Data Science Concept #2: Algorithms
Algorithms are a specific set of rules or processes used in a calculation to solve problems or perform a task. The simplest algorithm for example, is a recipe – a set of rules to follow to get a specific outcome.
In Data Science, many data models and data analysis are accomplished with the use of algorithms. These can either be automated to self-learn, as in the case of Machine Learning, or simple Macros applied to excel sheets in oder to generate results based on the data provided.
Data Science Concept #3: Statistical Models
Statistical Models are mathematical models that specify relationships between random and non-random variables. It is the process of analysing datasets by mathematically representing observed data in order to make inferences from the samples provided. This Data Science Concept is a crux of this field. Models can be used to extract information or predict probable outcomes, based on available data.

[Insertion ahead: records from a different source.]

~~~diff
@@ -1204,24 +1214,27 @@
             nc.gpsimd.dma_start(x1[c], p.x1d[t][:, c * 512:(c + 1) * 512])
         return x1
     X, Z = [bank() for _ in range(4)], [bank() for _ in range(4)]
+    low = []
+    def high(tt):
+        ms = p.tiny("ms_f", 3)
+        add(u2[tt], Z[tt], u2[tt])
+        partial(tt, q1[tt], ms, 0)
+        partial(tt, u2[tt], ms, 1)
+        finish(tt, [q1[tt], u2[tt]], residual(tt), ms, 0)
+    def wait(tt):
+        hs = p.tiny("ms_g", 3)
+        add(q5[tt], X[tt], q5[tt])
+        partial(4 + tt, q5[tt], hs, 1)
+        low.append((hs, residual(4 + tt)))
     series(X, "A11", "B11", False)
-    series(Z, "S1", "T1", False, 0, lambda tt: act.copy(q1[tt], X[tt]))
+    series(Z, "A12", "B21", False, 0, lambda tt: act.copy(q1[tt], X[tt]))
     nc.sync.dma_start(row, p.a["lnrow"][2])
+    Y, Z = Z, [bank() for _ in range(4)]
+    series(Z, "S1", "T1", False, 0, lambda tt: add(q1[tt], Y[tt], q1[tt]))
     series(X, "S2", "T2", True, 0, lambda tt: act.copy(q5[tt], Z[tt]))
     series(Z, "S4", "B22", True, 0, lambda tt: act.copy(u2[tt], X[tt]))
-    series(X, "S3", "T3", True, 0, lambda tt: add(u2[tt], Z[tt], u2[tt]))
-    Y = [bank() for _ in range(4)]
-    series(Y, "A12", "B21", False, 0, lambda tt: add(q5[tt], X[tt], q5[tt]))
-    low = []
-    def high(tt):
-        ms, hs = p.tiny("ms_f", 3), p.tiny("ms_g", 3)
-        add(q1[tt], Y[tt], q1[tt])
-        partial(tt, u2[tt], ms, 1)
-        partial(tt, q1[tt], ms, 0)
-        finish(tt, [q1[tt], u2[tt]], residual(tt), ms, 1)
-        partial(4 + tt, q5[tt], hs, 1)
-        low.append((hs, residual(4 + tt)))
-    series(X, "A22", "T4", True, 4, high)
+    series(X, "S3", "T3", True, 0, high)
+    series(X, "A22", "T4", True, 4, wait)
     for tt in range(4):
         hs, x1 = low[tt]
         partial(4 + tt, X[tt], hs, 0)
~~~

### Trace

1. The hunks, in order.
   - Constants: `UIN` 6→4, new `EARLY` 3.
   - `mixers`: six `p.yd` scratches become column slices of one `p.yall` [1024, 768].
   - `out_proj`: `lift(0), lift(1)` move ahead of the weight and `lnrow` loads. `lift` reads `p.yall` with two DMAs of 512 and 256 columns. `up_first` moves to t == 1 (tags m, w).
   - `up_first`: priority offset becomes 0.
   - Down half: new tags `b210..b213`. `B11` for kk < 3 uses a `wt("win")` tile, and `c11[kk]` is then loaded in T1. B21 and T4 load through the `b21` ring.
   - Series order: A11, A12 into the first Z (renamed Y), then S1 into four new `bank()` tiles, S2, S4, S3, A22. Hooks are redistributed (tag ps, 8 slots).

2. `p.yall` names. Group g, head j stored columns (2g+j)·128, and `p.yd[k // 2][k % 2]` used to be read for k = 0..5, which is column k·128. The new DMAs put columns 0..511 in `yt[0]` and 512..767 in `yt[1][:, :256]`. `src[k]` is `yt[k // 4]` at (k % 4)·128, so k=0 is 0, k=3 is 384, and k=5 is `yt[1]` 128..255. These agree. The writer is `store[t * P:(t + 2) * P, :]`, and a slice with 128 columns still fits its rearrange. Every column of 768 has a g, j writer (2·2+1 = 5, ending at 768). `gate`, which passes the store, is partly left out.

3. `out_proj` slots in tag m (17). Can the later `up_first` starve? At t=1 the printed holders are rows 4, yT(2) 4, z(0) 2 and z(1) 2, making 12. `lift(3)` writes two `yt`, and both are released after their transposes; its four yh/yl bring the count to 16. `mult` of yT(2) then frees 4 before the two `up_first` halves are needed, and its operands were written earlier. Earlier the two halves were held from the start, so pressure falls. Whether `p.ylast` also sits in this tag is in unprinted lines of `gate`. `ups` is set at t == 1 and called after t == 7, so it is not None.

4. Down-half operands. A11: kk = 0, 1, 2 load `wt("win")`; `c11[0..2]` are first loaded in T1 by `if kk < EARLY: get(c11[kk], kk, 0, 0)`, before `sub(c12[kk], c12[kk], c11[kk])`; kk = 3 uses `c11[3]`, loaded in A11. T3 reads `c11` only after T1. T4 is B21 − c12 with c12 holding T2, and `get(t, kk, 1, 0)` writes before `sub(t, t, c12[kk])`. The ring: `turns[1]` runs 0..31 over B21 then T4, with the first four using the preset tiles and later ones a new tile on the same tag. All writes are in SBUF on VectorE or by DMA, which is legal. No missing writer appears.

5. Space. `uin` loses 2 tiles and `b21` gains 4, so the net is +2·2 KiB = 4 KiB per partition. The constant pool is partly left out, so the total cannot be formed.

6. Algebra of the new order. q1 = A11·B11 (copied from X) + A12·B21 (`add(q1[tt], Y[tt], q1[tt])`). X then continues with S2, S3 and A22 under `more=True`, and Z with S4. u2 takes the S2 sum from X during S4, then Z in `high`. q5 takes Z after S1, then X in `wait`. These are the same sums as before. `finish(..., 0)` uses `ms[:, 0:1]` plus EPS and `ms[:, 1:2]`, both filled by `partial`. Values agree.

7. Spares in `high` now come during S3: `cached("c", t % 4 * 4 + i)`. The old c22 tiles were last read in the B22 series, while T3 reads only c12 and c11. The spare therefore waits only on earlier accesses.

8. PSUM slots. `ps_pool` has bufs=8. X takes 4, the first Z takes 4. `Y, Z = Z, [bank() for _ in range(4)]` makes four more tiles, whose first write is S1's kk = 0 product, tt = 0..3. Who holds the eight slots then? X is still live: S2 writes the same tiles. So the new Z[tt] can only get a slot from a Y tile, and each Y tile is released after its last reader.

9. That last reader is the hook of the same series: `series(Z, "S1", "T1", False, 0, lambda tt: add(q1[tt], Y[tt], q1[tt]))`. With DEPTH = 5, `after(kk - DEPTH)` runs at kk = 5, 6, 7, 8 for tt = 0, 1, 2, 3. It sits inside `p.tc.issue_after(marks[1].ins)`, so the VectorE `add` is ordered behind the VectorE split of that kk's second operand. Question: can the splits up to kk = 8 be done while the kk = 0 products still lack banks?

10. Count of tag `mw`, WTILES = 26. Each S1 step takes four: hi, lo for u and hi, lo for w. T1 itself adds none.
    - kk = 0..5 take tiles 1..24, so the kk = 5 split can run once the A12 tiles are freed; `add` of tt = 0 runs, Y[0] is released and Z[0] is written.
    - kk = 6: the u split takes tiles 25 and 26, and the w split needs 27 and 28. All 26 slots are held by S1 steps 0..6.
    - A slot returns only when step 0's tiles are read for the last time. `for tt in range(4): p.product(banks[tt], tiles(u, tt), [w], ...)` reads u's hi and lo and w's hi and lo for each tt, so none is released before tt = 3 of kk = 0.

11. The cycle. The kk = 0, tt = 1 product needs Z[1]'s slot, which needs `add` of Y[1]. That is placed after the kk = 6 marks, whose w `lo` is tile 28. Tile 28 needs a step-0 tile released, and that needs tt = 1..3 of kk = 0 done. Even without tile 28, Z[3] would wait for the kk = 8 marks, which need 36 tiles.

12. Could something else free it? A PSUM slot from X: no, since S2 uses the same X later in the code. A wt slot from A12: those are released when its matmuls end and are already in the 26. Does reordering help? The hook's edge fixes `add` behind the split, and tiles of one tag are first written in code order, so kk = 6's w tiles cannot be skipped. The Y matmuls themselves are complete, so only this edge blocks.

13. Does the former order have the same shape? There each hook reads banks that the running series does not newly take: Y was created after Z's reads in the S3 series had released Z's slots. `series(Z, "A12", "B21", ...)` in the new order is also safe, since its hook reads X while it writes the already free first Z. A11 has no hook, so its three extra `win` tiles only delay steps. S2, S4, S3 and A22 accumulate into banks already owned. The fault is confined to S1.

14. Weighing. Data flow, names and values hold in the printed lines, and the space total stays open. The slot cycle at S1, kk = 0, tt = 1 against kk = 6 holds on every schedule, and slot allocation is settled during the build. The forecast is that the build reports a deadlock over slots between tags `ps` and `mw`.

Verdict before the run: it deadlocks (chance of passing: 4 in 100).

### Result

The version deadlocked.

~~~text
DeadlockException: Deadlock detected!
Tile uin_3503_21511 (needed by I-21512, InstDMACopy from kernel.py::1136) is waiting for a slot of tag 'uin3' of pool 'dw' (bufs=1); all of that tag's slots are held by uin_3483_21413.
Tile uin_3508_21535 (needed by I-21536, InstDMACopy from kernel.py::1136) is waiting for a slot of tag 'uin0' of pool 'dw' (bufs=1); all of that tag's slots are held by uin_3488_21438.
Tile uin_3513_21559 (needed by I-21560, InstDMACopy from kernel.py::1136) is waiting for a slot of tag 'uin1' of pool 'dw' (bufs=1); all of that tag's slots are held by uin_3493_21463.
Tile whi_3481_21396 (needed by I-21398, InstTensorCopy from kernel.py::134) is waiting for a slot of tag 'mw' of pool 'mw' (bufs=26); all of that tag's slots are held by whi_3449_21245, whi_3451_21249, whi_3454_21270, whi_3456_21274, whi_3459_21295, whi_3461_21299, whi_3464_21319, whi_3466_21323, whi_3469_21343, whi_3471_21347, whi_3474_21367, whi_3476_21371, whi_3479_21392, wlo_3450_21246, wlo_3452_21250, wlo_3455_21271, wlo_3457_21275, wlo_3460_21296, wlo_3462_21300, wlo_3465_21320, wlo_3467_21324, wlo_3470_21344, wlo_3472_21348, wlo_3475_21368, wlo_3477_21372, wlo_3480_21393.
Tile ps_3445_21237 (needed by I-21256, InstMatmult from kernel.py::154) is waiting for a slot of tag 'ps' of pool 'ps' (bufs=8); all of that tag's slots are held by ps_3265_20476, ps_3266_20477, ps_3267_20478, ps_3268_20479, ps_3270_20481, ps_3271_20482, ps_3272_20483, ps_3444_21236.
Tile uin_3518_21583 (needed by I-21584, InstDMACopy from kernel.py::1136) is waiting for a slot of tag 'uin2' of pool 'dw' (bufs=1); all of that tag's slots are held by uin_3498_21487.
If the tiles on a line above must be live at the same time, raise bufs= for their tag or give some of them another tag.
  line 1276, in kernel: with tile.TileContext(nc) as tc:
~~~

Statistical models can be considered as statistical assumptions, allowing Data Scientists to calculate the probability of an event occurring. A simple example of one such model is predicting the probable outcome of a dice roll.
Data Science Concept #4: Regression Analysis
Regression analysis is a statistical process that estimates relationships between a dependent variable and independent variables, to provide a real number value representing a quantity on a line. For example, temperature, sales turnover etc.
It is used in Data Science for statistical modelling, to find trends in the data to predict or forecast specific behaviours. For example, forecasting monthly sales trend for the year based on past and current data. Regression analysis substantially overlaps with the Machine Learning field.
Data Science Concept #5: Programming
Computer Programming languages are used to develop and build the models used in Data analysis. In addition to the this, programming can also be used to clean data, organise data and help visualise data in understandable formats for stakeholders.
Commonly used programming languages in Data Science are Python, R for Statistics as well as SQL to help with database management and creation.
Business Analytics however, or individuals who specialise only in data interpretation and analysis do not often study these languages.